When Collins is singing about Santa Fe in the subway car and your mind automatically goes to that place of imagining it along with him, what it would be like to escape a living hell, it becomes so much more expansive in your imagination. When they drop us in the middle of the actual Santa Fe, which is very pretty, like a postcard, it takes away from the characters who dream of better but never quite achieve it. Santa Fe is just something we're supposed to be left to imagine, some utopia no one ever quite reaches. Having Roger singing off a cliff just disturbs the imagination on that level. Because then it's real and it's not at all what we'd imagined it to be, neither freeing nor uplifting, just very large and fake and out of place with the rest of the dirt and grime everyone else is surrounded in.
"Too young to hold on and too old to just break free and run" - Jeff Buckley
It looked like a shot they got very quickly because they were losing their light that day and having some footage was better than having none. Or like he was standing still but the cliffs seemed to be moving somehow.

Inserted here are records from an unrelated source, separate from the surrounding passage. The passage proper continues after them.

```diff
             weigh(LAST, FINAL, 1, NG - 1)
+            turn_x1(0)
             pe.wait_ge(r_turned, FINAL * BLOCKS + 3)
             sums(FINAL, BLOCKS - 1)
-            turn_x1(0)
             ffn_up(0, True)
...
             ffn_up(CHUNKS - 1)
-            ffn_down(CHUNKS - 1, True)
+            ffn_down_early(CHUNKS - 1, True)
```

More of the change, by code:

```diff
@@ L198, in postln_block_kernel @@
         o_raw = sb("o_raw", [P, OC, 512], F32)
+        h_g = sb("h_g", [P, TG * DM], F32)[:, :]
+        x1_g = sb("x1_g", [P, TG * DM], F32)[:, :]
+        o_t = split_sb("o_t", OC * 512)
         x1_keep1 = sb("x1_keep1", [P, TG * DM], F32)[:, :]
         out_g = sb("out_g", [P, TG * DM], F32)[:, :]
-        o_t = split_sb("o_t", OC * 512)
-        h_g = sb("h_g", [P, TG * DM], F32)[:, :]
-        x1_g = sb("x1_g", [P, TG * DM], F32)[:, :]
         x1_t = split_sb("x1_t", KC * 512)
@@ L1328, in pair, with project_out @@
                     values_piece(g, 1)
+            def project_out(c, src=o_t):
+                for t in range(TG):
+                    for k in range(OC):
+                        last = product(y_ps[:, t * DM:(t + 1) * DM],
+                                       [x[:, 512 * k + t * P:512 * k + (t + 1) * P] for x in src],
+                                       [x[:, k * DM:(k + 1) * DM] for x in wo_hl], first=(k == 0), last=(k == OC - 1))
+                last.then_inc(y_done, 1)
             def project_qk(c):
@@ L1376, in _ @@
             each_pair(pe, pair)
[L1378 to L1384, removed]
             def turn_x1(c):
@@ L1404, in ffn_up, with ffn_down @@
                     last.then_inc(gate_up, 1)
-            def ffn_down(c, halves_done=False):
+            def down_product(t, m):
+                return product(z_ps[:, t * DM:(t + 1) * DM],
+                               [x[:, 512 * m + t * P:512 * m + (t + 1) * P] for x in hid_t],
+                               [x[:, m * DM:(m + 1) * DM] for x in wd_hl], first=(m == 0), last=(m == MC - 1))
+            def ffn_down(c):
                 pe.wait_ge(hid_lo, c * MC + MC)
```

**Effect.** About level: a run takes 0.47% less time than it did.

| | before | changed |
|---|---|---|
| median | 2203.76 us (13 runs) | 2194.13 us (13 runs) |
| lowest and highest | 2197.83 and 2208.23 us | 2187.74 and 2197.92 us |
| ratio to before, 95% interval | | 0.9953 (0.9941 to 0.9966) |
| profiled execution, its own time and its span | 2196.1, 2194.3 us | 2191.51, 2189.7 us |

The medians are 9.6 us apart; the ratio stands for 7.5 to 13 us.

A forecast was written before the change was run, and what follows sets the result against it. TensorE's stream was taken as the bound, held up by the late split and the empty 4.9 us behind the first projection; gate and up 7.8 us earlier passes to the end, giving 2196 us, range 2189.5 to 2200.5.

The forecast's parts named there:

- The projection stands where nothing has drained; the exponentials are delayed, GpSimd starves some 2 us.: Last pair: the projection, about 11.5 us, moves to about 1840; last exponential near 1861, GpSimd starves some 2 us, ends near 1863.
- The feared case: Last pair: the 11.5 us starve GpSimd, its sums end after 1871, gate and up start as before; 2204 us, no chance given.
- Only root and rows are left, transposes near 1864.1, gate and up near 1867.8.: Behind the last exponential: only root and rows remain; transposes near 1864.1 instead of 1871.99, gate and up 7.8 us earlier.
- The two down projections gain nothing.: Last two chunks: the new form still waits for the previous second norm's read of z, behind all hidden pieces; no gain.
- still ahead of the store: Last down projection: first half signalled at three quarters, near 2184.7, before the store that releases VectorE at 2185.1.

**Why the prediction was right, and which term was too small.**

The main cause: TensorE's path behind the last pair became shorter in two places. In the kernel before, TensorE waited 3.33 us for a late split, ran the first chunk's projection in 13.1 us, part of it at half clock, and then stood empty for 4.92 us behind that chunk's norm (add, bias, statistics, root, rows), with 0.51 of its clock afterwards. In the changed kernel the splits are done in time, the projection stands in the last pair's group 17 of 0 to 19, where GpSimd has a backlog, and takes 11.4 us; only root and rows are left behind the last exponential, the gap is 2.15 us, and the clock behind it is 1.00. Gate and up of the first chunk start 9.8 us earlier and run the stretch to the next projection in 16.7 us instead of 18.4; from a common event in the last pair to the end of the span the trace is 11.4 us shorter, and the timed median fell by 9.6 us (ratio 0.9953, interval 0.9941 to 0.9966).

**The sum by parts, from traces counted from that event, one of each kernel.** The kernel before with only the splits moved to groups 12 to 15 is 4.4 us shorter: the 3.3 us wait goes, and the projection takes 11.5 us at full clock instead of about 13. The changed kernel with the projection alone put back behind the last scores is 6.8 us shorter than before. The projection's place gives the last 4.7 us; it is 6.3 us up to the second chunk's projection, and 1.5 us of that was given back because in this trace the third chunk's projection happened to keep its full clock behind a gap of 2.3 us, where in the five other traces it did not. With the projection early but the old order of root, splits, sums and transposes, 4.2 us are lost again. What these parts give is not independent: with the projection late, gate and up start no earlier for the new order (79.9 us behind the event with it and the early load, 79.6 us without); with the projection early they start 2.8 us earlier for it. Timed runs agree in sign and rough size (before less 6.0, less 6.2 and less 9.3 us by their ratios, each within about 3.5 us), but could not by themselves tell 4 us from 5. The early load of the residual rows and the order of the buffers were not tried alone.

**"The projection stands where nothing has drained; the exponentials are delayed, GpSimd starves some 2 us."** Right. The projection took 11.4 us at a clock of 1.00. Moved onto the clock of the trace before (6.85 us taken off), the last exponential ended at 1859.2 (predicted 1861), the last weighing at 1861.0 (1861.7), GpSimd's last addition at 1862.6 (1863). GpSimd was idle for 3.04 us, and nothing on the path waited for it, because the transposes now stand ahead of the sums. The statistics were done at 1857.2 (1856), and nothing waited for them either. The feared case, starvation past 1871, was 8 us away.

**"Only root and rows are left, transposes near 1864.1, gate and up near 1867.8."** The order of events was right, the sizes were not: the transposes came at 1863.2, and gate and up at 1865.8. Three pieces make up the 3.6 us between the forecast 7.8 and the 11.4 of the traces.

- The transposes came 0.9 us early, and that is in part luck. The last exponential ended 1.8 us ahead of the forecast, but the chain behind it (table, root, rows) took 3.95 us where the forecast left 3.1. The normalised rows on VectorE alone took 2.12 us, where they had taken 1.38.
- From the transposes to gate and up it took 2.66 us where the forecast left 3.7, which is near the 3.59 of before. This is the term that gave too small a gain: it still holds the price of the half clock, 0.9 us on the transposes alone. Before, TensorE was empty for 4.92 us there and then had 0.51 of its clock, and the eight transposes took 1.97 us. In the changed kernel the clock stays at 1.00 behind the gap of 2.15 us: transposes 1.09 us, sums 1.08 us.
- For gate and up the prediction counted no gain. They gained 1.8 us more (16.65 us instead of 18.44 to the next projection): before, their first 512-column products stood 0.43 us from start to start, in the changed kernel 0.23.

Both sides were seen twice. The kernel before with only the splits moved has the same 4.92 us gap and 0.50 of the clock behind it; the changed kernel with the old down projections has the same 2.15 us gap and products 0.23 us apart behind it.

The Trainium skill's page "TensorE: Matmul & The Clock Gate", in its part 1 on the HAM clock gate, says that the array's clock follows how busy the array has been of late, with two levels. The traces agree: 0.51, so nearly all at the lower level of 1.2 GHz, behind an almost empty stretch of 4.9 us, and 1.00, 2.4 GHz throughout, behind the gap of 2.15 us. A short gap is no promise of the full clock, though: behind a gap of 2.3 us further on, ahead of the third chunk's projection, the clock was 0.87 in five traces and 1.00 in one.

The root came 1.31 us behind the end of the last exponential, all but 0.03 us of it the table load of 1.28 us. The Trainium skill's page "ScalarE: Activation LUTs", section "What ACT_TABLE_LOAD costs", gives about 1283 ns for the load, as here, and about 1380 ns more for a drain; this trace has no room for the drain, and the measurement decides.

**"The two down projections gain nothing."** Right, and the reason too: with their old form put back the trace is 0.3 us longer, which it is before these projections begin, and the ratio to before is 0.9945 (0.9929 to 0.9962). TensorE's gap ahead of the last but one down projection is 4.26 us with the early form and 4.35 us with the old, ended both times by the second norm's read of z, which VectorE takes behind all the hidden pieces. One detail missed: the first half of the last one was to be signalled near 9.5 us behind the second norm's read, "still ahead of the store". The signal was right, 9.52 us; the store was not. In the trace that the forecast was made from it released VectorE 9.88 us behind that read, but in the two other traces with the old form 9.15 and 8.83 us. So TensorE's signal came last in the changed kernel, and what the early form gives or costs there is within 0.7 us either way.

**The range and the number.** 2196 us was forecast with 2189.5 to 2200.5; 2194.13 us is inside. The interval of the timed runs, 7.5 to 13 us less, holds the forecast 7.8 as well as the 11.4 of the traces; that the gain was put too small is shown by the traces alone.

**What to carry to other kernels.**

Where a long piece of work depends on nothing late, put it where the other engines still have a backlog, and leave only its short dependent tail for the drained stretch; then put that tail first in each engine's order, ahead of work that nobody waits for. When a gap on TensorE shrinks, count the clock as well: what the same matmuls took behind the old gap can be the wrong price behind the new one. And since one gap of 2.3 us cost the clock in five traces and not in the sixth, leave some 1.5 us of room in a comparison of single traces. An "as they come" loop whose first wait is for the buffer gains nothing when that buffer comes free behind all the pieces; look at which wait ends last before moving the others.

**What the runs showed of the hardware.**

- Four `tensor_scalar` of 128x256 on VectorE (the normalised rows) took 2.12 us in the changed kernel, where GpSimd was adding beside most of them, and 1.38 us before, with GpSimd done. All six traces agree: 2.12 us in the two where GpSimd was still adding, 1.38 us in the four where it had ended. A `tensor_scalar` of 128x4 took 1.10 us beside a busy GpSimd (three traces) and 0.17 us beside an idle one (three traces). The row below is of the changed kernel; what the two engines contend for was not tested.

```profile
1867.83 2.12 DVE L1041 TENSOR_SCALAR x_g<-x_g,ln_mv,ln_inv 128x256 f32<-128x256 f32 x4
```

"Too young to hold on and too old to just break free and run" - Jeff Buckley
Percy: Sink me! If it isn't Javvurt!
Javert: Zsah-vair, it's pronounced Zsah-vair.
Pecry: But it's spelled J-A-V-E-R-T Javvurt.
Javert: Repeat after me Zsah...Zsah....
Percy: Oh! Zsa-Zsa! Like the Gabor sister! Well I personally have always prefered Eva.
Javert: (Looks for gun)
I doubt Sarah Schulman is seeing the movie, but she certainly hated the stage show. According to her, Jonathan Larson ripped off her novel for (I'm pretty sure) the story of Joanne, Maureen, and Mark. Slate
I loved the movie, but I agree that Roger in Santa Fe singing WYO was awful. I kept thinking of Britney Spears "I'm not a girl" with him on that rock, wind blowing.....
Goodbye Love ends at "I can't believe this is goodbye..."
There's a scene which I won't give away, though, very near to the end where an instrumental version of the cut segment of Goodbye Love is used as underscoring. I noticed that the second time I saw the movie, and it made me really happy.